Location: Crop Production Systems Research Unit
Title: Simulation of branched serial first-order decay of atrazine and metabolites in adapted and nonadapted soils Authors
|Webb, Richard -|
|Sandstrom, Mark -|
Submitted to: Environmental Toxicology and Chemistry
Publication Type: Peer Reviewed Journal
Publication Acceptance Date: May 11, 2011
Publication Date: August 2, 2011
Citation: Webb, R.M., Sandstrom, M.W., Krutz, L.J., Shaner, D.L. 2011. Simulation of branched serial first-order decay of atrazine and metabolites in adapted and nonadapted soils. Environmental Toxicology and Chemistry. 30:1973-1981. Interpretive Summary: Regulatory agencies rely on modeling to draw inferences about pesticide effects on the environment. A key input variable for modelers is pesticide persistence in the environment. A collaborative project between USGS and USDA-ARS has resulted in a model that can help regulatory agencies and research scientists better predict the persistence of pesticides and their degradation products in the environment. Future calibration of this new model for soils throughout the United States can reduce the uncertainty, relative to that of traditional modeling approaches, in predicting pesticide fate and transport, thereby supporting improved agricultural management schemes for reducing risk to the environment.

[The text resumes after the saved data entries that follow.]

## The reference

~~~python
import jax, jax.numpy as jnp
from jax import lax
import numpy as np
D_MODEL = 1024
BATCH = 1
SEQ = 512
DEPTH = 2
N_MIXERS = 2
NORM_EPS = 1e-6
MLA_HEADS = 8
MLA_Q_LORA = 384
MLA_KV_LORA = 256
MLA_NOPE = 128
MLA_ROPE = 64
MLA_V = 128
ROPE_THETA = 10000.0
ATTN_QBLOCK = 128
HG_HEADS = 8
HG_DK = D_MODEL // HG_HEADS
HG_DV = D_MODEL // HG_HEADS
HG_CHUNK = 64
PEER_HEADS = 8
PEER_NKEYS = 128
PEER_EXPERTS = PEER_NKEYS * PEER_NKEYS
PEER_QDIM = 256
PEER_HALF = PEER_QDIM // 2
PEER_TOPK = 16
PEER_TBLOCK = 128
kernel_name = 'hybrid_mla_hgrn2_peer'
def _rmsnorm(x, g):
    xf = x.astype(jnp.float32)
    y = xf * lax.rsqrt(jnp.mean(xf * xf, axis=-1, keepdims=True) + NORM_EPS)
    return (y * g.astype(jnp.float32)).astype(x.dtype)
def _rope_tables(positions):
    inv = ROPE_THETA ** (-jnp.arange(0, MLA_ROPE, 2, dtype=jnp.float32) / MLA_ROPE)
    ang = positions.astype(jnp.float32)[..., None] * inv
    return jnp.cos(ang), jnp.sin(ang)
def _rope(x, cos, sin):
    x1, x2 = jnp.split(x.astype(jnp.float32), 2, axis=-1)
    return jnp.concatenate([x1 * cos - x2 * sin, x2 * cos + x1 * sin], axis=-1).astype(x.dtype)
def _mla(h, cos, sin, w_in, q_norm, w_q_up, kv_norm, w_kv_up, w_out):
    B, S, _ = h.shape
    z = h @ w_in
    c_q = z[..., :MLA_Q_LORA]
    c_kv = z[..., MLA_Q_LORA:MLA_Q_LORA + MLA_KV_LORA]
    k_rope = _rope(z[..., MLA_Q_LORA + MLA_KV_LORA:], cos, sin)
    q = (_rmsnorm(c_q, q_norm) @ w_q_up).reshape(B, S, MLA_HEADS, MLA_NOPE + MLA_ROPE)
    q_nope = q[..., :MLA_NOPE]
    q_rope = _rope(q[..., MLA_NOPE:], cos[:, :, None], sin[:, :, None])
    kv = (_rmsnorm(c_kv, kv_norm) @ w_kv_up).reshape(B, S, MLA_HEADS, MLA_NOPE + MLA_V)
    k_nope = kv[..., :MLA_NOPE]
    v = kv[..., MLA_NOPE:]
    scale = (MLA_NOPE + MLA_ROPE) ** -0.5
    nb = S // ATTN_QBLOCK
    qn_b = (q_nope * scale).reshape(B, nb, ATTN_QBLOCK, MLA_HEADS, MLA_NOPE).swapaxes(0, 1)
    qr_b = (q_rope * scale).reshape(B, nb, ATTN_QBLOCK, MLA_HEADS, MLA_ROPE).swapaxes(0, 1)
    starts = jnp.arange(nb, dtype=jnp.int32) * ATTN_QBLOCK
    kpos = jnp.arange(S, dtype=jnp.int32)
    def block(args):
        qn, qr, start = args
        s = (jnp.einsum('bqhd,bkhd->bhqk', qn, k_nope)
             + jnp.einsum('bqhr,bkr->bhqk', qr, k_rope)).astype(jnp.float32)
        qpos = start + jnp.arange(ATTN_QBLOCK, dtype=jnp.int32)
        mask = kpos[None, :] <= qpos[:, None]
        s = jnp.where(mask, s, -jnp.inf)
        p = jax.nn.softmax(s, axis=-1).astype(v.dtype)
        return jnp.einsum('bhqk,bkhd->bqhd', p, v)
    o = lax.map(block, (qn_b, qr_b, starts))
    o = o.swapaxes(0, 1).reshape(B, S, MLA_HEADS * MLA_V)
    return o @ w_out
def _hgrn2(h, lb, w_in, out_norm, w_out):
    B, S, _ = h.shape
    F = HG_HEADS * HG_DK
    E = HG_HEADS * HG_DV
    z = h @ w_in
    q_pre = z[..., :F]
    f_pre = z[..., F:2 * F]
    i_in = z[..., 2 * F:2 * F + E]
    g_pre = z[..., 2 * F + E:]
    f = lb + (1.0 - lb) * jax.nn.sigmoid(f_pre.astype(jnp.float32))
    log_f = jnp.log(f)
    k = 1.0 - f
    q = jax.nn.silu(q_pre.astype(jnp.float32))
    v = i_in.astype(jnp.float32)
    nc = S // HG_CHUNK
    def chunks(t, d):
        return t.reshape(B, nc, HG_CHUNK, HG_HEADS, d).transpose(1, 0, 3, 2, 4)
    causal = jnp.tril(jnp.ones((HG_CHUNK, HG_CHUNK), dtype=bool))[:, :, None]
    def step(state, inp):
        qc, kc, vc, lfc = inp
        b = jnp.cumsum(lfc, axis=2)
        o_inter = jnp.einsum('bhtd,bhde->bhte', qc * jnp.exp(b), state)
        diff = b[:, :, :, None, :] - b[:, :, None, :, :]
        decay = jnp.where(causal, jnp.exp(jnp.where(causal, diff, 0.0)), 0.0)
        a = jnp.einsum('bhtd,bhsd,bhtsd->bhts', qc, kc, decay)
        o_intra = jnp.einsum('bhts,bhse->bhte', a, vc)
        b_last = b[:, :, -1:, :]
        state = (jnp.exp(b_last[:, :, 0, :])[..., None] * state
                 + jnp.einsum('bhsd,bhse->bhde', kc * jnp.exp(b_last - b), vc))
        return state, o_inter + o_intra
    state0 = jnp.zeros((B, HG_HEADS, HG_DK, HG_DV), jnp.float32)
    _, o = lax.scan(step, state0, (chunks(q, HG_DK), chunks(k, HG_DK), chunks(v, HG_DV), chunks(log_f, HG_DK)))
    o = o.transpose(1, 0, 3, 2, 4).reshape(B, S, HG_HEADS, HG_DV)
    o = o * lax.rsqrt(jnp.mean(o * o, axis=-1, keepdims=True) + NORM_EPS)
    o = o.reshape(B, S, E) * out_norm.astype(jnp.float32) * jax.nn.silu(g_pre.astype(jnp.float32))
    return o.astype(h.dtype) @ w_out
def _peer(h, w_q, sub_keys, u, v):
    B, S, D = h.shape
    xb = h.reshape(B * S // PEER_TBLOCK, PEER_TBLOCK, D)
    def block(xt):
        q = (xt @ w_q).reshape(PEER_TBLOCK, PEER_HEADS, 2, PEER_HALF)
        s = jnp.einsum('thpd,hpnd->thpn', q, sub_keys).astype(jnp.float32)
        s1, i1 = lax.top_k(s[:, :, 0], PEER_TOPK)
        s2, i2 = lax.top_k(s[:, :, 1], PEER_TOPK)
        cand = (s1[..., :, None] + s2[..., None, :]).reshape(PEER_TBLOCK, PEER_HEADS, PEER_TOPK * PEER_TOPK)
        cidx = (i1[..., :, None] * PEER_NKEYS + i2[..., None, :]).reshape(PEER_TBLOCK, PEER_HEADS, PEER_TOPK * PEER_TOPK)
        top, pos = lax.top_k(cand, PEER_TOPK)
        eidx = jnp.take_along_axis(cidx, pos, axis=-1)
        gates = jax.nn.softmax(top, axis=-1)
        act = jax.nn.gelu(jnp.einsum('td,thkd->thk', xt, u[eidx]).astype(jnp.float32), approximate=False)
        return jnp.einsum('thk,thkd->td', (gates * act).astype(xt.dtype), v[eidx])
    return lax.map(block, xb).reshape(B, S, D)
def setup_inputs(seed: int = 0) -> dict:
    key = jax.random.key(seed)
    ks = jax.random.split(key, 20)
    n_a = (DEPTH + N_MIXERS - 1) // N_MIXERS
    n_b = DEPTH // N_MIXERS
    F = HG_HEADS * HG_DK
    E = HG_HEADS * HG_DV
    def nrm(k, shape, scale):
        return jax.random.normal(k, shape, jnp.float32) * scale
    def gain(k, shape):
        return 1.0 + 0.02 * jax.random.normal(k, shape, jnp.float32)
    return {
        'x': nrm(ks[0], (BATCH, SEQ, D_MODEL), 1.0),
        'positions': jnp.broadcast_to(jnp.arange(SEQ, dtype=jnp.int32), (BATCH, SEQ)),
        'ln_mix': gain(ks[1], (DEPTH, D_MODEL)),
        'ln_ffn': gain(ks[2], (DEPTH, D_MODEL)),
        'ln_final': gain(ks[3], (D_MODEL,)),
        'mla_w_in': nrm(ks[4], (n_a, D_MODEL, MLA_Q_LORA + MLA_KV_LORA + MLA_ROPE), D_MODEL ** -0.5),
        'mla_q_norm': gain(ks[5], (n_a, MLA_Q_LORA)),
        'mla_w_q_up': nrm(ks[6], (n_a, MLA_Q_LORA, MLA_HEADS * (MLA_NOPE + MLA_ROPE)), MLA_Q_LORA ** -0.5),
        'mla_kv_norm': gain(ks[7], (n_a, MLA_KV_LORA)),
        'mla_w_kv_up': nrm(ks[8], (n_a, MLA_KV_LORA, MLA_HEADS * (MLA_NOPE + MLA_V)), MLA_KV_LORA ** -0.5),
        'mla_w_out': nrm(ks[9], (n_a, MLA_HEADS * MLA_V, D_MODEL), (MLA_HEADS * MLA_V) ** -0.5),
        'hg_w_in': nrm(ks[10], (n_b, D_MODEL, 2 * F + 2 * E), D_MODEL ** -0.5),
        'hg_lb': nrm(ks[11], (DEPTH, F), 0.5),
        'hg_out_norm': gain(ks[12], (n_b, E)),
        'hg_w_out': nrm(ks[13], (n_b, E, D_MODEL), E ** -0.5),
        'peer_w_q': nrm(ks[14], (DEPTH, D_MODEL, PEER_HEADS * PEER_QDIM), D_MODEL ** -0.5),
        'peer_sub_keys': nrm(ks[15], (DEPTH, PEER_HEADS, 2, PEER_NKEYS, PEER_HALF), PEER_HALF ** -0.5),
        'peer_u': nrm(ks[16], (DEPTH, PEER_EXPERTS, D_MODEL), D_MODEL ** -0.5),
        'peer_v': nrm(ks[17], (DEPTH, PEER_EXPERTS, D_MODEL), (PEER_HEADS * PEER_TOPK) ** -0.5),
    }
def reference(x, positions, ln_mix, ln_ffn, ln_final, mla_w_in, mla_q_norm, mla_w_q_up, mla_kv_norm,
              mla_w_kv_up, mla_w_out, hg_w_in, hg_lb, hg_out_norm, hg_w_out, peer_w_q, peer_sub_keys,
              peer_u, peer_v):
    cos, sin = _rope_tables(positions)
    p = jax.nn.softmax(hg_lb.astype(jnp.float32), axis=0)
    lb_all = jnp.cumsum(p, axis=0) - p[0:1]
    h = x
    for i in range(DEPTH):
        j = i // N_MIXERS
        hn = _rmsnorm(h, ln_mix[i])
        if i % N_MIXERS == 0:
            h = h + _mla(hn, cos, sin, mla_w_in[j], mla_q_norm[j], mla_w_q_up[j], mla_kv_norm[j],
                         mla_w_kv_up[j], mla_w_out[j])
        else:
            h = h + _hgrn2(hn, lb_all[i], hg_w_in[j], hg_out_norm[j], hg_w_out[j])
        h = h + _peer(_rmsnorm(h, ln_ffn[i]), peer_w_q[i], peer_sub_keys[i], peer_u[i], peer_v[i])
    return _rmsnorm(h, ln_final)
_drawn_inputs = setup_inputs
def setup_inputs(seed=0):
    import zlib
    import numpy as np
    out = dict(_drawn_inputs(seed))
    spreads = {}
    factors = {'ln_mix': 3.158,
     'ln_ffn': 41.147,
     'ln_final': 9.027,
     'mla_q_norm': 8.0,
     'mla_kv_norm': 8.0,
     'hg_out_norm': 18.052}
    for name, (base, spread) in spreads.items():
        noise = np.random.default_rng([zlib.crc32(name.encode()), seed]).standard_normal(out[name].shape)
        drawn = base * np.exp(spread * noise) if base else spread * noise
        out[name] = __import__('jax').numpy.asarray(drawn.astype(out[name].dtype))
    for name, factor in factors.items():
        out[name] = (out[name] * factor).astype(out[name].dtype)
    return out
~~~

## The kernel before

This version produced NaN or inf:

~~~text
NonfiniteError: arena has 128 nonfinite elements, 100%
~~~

Technical Abstract: Pesticides are applied to fields in amounts calculated to provide maximum control of the insects or weeds while minimizing the health threats to humans and the environment. A key variable in these calculations is the half life, or persistence, of the product and its degradates, also known as daughter products, each with unique physical and chemical properties and toxicity. Traditional models simulate the decay of pesticides as serial first-order decay from parent to daughter to granddaughter. This approach can produce erroneous results when simulating branched decay where the parent breaks down into multiple daughter products at the same time. A common error is the failure to conserve mass when the disappearance rate of the parent is not consistent with the production rates of the daughters. This potential error can be overcome by incorporating equations developed to describe the branched serial first-order decay (BSFOD) of compounds. In this paper, a BSFOD model is used to derive transformation rates describing the decay of a common herbicide, atrazine, and its degradates observed in soils adapted to previous atrazine applications and in soils with no history of atrazine applications. The results support two conclusions: (1) atrazine and daughter products are less persistent in adapted soils than in nonadapted soils; and (2) hydroxyatrazine was the dominant daughter product in most of the soils tested. A method to simulate BSFOD in a one-dimensional solute-transport unsaturated zone model is presented. Calibration of BSFOD models for soils throughout the country can reduce the uncertainty, relative to that of traditional models, in predicting the fate and transport of pesticides and their daughter products and thus support improved agricultural management schemes for reducing threats to the environment.